# Diameter of a Parabola

### Diameter of a Parabola:

**1. Definition:**

- The diameter of a parabola is the longest chord passing through the vertex of the parabola.
- It's a special case of a chord where the chord's endpoints coincide with the vertex.

**2. Properties of the Diameter:**

**Passes Through Vertex:**The diameter passes through the vertex of the parabola.**Length:**It's the longest chord among all chords of the parabola.**Symmetry:**The diameter is symmetric about the axis of the parabola.

**3. Equation of the Diameter:**

- For a parabola $y=a{x}^{2}+bx+c$, the equation of the diameter passing through the vertex is $y=k$, where $k$ is the y-coordinate of the vertex.
- For a horizontal parabola, the equation of the diameter passing through the vertex is $x=h$, where $h$ is the x-coordinate of the vertex.

**4. Finding the Length of the Diameter:**

- The distance between the endpoints of the diameter passing through the vertex is the length of the diameter.
- Calculate the distance using the coordinates of the vertex and the points where the diameter intersects the parabola.

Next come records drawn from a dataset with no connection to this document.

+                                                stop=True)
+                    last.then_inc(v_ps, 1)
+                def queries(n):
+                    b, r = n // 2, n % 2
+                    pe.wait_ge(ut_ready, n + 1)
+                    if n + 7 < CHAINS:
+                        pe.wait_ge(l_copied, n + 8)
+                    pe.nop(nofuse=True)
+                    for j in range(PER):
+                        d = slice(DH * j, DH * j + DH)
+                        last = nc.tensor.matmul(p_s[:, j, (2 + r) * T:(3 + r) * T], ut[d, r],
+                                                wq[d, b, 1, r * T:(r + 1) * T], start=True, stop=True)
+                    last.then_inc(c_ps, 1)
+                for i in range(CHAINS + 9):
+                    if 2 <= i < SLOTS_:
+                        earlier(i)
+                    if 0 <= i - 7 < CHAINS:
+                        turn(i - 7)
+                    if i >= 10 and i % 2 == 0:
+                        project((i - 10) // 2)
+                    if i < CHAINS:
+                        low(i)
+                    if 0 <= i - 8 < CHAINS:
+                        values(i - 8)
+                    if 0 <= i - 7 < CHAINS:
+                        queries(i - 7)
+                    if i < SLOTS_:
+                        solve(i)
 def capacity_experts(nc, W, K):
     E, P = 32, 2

**5. Graphical Representation:**

- Plot the parabola on a graph.
- Identify the vertex and visualize the line passing through the vertex, which represents the diameter.

### Example:

Consider the parabola $y=2{x}^{2}-4x+3$.

**1. Finding the Vertex:**

- The equation is in the form $y=a{x}^{2}+bx+c$, where the vertex is given by $x=-\frac{b}{2a}$.
- $a=2$ and $b=-4$.
- $x=-\frac{-4}{2\times 2}=1$
- Substitute $x=1$ into the equation to find $y$:
- $y=2\times {1}^{2}-4\times 1+3=2-4+3=1$
**Vertex:**$(1,1)$

**2. Equation of the Diameter:**

- For this parabola, the equation of the diameter passing through the vertex is $y=1$.
- This line is a special chord, the longest chord passing through the vertex.

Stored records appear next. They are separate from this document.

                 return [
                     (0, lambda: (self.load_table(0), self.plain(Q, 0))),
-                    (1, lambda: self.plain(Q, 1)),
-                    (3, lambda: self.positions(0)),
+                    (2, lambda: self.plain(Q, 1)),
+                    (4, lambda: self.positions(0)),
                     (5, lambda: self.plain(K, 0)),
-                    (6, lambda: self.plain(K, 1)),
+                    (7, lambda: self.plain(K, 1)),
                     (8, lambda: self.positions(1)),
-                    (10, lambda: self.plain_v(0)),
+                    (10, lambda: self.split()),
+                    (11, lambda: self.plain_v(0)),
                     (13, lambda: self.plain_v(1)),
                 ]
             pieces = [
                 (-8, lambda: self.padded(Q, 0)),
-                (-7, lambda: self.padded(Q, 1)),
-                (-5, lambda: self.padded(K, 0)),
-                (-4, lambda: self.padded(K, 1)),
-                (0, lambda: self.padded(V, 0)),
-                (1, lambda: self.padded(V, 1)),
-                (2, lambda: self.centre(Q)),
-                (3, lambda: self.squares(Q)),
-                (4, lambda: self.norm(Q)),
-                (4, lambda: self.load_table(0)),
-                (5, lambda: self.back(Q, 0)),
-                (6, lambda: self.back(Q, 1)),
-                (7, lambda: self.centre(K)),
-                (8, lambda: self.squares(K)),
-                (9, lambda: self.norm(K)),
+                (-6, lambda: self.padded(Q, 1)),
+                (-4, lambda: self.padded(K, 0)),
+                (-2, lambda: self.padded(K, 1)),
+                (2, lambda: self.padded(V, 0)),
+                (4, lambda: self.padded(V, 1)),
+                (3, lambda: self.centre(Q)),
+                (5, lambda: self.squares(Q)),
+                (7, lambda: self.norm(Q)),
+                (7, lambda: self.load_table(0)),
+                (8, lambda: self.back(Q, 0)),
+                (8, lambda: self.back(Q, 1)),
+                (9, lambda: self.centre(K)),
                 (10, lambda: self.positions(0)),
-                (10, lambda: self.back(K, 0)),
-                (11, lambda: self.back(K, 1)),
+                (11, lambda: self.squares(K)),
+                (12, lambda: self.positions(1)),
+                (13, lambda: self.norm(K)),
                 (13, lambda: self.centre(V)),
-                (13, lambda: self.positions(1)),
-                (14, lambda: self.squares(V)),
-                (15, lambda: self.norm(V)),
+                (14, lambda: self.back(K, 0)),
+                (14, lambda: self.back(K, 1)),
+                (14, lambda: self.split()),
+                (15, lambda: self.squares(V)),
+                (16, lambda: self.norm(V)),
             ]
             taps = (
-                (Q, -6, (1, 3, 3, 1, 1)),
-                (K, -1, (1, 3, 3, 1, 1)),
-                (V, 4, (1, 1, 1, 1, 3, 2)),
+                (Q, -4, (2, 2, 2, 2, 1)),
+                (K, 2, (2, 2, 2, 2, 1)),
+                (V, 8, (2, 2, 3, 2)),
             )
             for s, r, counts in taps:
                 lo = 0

**3. Length of the Diameter:**

- The length of the diameter can be calculated as the distance between the endpoints.
- Given that the diameter passes through the vertex at $(1,1)$, the distance between its endpoints can be found by considering points on the parabola.

**4. Graphical Representation:**

- Plot the parabola $y=2{x}^{2}-4x+3$ on a graph.
- Identify the vertex at $(1,1)$ and visualize the line $y=1$ passing through it, representing the diameter.

### Analysis:

- The equation of the diameter passing through the vertex is $y=1$, indicating that the line passes through the point $(0,1)$ on the y-axis.
- This diameter is the longest chord of the parabola and is symmetric about the parabola's axis.
- The length of the diameter can be calculated by finding the distance between the endpoints where the diameter intersects the parabola.